Combatant Mountain
Mountain in British Columbia, Canada From Wikipedia, the free encyclopedia
Mountain in British Columbia, Canada From Wikipedia, the free encyclopedia
Combatant Mountain, also called Mount Combatant, is a 3,762-metre (12,343-foot) summit in British Columbia, Canada.
Combatant Mountain | |
---|---|
Highest point | |
Elevation | 3,762 m (12,343 ft)[1][2] |
Prominence | 242 m (794 ft)[1] |
Parent peak | Mount Tiedemann (3,838 m)[3] |
Isolation | 0.51 km (0.32 mi)[1] |
Listing | Mountains of British Columbia |
Coordinates | 51°23′30″N 125°14′42″W[4] |
Geography | |
Interactive map of Combatant Mountain | |
Country | Canada |
Province | British Columbia |
District | Range 2 Coast Land District |
Parent range | Coast Mountains Waddington Range[1] |
Topo map | NTS 92N6 Mount Waddington |
Geology | |
Rock type | Granite[5] |
Climbing | |
First ascent | 1933 |
Easiest route | Northwest Ridge mid-class 5[6][7] |
Combatant Mountain is located in the Waddington Range of the Coast Mountains, in a remote wilderness area that few visit. Combatant Mountain is set 152 km (94 mi) north of the community of Campbell River and 2.38 kilometres (1.48 mi) northeast of Mount Waddington, the highest peak of the entire Coast Mountains range.[1] Combatant ranks as the third-highest peak in the Coast Mountains, seventh-highest in British Columbia, and 33rd-highest in Canada.[2] Precipitation runoff and glacier meltwater from the mountain drains to Bute Inlet via the Homathko River.[1] Topographic relief is significant as the summit rises 1,360 meters (4,462 feet) above the Tiedemann Glacier in 1.5 kilometer (0.9 mile). Combatant Mountain has some of the more challenging and famous rock-climbing routes of the Waddington Range.[8]
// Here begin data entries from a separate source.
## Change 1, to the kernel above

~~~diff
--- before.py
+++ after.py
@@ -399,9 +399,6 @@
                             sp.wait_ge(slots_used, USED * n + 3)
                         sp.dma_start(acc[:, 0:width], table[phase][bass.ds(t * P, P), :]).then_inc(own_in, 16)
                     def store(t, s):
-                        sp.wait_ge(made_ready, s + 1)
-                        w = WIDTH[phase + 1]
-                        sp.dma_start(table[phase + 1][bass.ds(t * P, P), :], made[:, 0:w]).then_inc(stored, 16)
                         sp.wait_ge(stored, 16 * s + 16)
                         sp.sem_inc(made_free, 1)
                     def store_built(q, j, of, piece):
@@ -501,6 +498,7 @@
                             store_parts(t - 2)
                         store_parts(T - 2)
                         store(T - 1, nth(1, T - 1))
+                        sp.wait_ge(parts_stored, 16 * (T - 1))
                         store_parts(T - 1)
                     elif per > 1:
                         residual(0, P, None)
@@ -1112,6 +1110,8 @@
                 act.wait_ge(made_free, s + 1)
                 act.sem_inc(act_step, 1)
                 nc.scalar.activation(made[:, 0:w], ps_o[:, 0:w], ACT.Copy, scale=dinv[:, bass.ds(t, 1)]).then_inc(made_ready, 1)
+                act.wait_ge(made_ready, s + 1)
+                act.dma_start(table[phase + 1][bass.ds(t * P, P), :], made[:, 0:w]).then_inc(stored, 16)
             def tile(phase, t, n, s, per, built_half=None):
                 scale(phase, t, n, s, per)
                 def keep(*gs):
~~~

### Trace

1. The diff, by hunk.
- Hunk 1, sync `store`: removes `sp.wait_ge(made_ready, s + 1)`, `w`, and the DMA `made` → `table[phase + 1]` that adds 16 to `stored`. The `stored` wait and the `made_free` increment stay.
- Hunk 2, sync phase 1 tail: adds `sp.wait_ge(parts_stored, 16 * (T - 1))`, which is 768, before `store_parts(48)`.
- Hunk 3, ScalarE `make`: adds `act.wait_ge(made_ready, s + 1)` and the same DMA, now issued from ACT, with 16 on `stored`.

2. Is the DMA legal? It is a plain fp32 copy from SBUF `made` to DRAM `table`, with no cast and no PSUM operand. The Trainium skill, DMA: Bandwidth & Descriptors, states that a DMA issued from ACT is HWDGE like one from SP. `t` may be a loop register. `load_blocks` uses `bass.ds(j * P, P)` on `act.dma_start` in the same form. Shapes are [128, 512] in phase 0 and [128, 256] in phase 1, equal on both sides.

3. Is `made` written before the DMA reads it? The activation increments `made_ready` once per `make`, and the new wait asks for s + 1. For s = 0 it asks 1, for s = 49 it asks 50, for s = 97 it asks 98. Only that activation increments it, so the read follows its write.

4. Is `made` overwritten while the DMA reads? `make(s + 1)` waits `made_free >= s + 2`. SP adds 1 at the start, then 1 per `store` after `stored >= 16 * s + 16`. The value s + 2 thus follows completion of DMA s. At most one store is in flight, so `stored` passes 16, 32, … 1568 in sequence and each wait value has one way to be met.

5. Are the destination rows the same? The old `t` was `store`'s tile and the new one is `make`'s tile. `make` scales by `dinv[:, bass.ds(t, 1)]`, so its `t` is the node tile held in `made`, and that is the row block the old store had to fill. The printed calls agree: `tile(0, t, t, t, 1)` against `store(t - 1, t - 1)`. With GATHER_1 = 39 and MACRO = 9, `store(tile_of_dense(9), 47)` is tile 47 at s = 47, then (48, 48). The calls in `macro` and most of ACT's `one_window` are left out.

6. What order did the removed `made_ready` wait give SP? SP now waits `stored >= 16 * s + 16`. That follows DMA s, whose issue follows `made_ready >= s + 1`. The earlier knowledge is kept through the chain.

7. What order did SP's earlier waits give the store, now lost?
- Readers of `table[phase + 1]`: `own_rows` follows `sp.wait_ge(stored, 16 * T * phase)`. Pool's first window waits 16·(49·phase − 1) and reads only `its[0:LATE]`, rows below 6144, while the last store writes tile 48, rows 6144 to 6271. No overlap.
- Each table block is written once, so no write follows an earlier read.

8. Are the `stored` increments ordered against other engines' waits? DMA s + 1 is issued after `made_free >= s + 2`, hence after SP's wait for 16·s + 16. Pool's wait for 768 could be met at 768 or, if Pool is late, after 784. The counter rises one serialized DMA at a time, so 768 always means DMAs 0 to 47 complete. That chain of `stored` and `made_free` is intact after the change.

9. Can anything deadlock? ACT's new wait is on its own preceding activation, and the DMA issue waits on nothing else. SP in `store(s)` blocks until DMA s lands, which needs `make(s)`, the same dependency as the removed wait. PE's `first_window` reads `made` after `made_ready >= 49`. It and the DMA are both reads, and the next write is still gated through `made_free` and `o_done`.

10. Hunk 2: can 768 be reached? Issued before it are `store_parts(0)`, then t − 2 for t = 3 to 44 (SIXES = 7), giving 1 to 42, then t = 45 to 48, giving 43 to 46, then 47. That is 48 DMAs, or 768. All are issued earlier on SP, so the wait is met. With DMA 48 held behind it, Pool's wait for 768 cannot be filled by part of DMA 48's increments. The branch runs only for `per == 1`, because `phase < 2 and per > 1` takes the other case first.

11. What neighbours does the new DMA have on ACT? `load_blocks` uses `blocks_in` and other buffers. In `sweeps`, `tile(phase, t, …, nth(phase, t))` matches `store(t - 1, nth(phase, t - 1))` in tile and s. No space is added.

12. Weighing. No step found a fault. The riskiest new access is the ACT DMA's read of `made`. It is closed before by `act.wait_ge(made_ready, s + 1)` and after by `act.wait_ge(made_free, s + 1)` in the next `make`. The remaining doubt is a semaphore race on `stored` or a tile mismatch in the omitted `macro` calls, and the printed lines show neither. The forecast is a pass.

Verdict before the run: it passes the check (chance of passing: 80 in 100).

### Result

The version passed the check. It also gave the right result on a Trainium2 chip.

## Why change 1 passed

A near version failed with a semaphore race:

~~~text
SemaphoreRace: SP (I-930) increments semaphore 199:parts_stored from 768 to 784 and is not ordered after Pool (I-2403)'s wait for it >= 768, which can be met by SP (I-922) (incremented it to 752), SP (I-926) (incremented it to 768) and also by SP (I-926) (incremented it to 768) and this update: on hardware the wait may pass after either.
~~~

A photo identifying the peak as "Mt. Combatant" was published in 1929 in the Canadian Alpine Journal.[9]
The first ascent of the summit was made in 1933 by Don Munday, Phyllis Munday, Hans Fuhrer, and Henry S. Hall Jr..[10][11][12]
The name "Combatant Mountain" was identified in 1948 by mountaineer Don Munday and the toponym was officially adopted October 5, 1950, by the Geographical Names Board of Canada.[13] Munday wrote that the peak "presents a slender, fairly symmetrical form, ...a pair of pale reddish buttresses support the twin peaks and a slanting shelf of some breadth breaks the continuity of the eastern buttress in its otherwise clean upthrust out of Tiedemann Glacier. Combatant claims rank as a classic of mountain architecture because of its simplicity and unity in expressing aspiration."[14]
Skywalk is a classic climbing route on the Southwest Buttress that was first climbed in 1982 by Scott Flavelle and Dave Lane.[10]
The South Buttress was first climbed in August 1994 by Greg Child, Greg Collum and Steve Mascioli via a route they named Belligerence.[5]
Based on the Köppen climate classification, Combatant Mountain has an ice cap climate.[15] Most weather fronts originate in the Pacific Ocean and travel east toward the Coast Mountains where they are forced upward by the range (orographic lift), causing them to drop their moisture in the form of rain or snowfall. As a result, the Coast Mountains experience high precipitation, especially during the winter months in the form of snowfall. Winter temperatures can drop below −20 °C with wind chill factors below −30 °C. This climate supports the Chaos, Scimitar, and Tiedemann glaciers surrounding Combatant Mountain.